A Note on the Inapproximability of Correlation Clustering

We consider inapproximability issue for the correlation clustering problem introduced by Bansal, Blum and Chawla \cite{Ban04}. Given a graph $G = (V,E)$ where each edge is labeled either "$+$" (similar) or "$-$" (dissimilar), correlation clustering seeks to partition the vertices into clusters so that the number of pairs correctly (resp. incorrectly) classified with respected to the labels is maximized (resp. minimized). The two complementary problems are called \textsc{MaxAgree} and \textsc{MinDisagree}, respectively, and have been studied on complete graphs, where every edge is labeled, and general graphs, where some edge might not have been labeled. Natural weighted version of both problems have been studied as well.

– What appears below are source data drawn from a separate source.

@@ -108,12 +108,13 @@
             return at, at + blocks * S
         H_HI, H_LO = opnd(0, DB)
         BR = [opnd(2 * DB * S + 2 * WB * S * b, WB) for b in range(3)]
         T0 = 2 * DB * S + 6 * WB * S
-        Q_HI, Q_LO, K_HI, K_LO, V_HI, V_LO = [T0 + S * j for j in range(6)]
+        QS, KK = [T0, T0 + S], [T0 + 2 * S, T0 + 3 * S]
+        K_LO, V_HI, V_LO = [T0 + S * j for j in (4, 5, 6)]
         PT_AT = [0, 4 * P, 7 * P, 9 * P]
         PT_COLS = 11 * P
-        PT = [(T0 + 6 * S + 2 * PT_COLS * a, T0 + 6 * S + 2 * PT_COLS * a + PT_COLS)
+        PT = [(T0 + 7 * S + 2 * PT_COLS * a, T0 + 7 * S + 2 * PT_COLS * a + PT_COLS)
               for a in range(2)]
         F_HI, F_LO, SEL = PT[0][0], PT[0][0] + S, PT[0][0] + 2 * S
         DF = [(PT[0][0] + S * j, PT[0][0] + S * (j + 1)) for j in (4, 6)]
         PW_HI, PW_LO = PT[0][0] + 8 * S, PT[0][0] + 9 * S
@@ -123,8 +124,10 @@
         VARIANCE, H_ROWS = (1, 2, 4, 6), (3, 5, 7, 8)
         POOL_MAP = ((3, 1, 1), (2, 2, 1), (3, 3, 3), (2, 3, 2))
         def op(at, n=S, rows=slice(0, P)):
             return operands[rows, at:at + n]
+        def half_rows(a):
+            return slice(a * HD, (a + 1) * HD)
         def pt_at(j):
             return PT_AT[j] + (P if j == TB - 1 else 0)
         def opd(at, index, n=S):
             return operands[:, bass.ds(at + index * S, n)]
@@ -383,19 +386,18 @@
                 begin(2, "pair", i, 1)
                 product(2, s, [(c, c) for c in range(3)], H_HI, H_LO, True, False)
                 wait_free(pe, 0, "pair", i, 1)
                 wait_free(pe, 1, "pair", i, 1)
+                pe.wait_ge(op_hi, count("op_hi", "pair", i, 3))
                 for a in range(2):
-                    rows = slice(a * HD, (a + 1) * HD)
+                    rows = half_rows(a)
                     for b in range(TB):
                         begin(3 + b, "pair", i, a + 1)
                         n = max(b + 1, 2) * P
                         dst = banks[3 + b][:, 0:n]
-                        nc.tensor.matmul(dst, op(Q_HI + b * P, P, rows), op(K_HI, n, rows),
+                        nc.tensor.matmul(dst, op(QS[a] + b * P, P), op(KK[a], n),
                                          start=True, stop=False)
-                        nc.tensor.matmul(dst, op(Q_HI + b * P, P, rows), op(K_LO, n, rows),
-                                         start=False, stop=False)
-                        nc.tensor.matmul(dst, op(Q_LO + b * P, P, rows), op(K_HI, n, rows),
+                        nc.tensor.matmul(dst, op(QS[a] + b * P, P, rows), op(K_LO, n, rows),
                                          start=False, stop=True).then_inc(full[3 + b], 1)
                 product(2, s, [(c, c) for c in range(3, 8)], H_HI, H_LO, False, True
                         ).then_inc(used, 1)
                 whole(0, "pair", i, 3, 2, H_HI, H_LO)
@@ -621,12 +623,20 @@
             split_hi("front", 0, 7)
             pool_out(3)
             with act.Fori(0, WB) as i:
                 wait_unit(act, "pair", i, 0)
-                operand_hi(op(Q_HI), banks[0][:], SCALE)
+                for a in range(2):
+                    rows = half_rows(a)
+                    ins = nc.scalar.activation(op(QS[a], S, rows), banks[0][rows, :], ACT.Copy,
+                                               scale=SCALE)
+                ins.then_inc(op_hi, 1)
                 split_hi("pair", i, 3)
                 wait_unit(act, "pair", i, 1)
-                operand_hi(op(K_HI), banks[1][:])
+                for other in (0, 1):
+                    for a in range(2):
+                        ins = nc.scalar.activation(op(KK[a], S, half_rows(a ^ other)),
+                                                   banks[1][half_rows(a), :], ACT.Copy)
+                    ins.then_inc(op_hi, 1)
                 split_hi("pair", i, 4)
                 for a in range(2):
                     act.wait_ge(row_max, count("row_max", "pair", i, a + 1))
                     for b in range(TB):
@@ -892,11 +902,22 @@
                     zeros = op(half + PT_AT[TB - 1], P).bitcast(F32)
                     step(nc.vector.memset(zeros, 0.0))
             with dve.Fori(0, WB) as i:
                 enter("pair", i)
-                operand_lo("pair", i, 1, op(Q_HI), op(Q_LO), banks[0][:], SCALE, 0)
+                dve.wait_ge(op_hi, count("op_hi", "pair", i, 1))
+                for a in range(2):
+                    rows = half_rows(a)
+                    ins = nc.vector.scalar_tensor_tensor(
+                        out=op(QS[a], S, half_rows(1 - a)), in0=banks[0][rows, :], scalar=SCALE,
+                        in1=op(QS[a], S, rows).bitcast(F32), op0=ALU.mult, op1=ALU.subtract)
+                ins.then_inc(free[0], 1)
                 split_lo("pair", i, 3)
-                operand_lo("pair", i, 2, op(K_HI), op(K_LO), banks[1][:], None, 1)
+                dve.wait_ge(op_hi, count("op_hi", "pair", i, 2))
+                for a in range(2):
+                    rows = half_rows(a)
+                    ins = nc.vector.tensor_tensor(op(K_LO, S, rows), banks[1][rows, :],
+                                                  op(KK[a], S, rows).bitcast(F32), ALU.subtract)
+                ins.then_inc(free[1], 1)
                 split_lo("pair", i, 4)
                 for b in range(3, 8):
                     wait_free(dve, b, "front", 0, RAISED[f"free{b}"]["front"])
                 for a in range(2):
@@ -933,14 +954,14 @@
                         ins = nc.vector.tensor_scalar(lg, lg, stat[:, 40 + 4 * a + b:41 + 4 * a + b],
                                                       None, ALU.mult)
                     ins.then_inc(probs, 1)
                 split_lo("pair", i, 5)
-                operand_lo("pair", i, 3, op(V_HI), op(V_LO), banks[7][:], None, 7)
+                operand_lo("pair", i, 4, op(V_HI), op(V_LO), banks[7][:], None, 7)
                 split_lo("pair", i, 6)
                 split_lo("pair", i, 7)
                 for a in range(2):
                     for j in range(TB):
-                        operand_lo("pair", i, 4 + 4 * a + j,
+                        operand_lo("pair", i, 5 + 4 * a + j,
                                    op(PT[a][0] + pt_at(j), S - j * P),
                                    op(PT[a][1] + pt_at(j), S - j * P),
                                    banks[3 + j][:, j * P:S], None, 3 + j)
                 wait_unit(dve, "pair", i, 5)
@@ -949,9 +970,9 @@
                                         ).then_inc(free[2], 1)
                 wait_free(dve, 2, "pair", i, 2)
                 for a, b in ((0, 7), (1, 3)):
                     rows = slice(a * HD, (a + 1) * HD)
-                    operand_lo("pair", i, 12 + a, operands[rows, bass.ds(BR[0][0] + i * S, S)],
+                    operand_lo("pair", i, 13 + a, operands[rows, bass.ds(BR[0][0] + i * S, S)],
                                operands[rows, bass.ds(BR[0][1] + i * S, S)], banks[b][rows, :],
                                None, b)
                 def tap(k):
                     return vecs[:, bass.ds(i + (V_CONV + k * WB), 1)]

In particular, Charikar, Guruswami and Wirth \cite{Chari05} proved that for any $\epsilon > 0$ it is $\mathcal{NP}$-hard to approximate weighted (resp. unweighted) \textsc{MaxAgree} in general graphs within a factor of $79/80+\epsilon$ (resp. $115/116+\epsilon$). Our main contribution in this paper is to improve upon this result by showing that it is also hard (assuming $\mathcal{NP\neq RP}$) to approximate unweighted \textsc{MaxAgree} within a factor of $79/80+\epsilon$.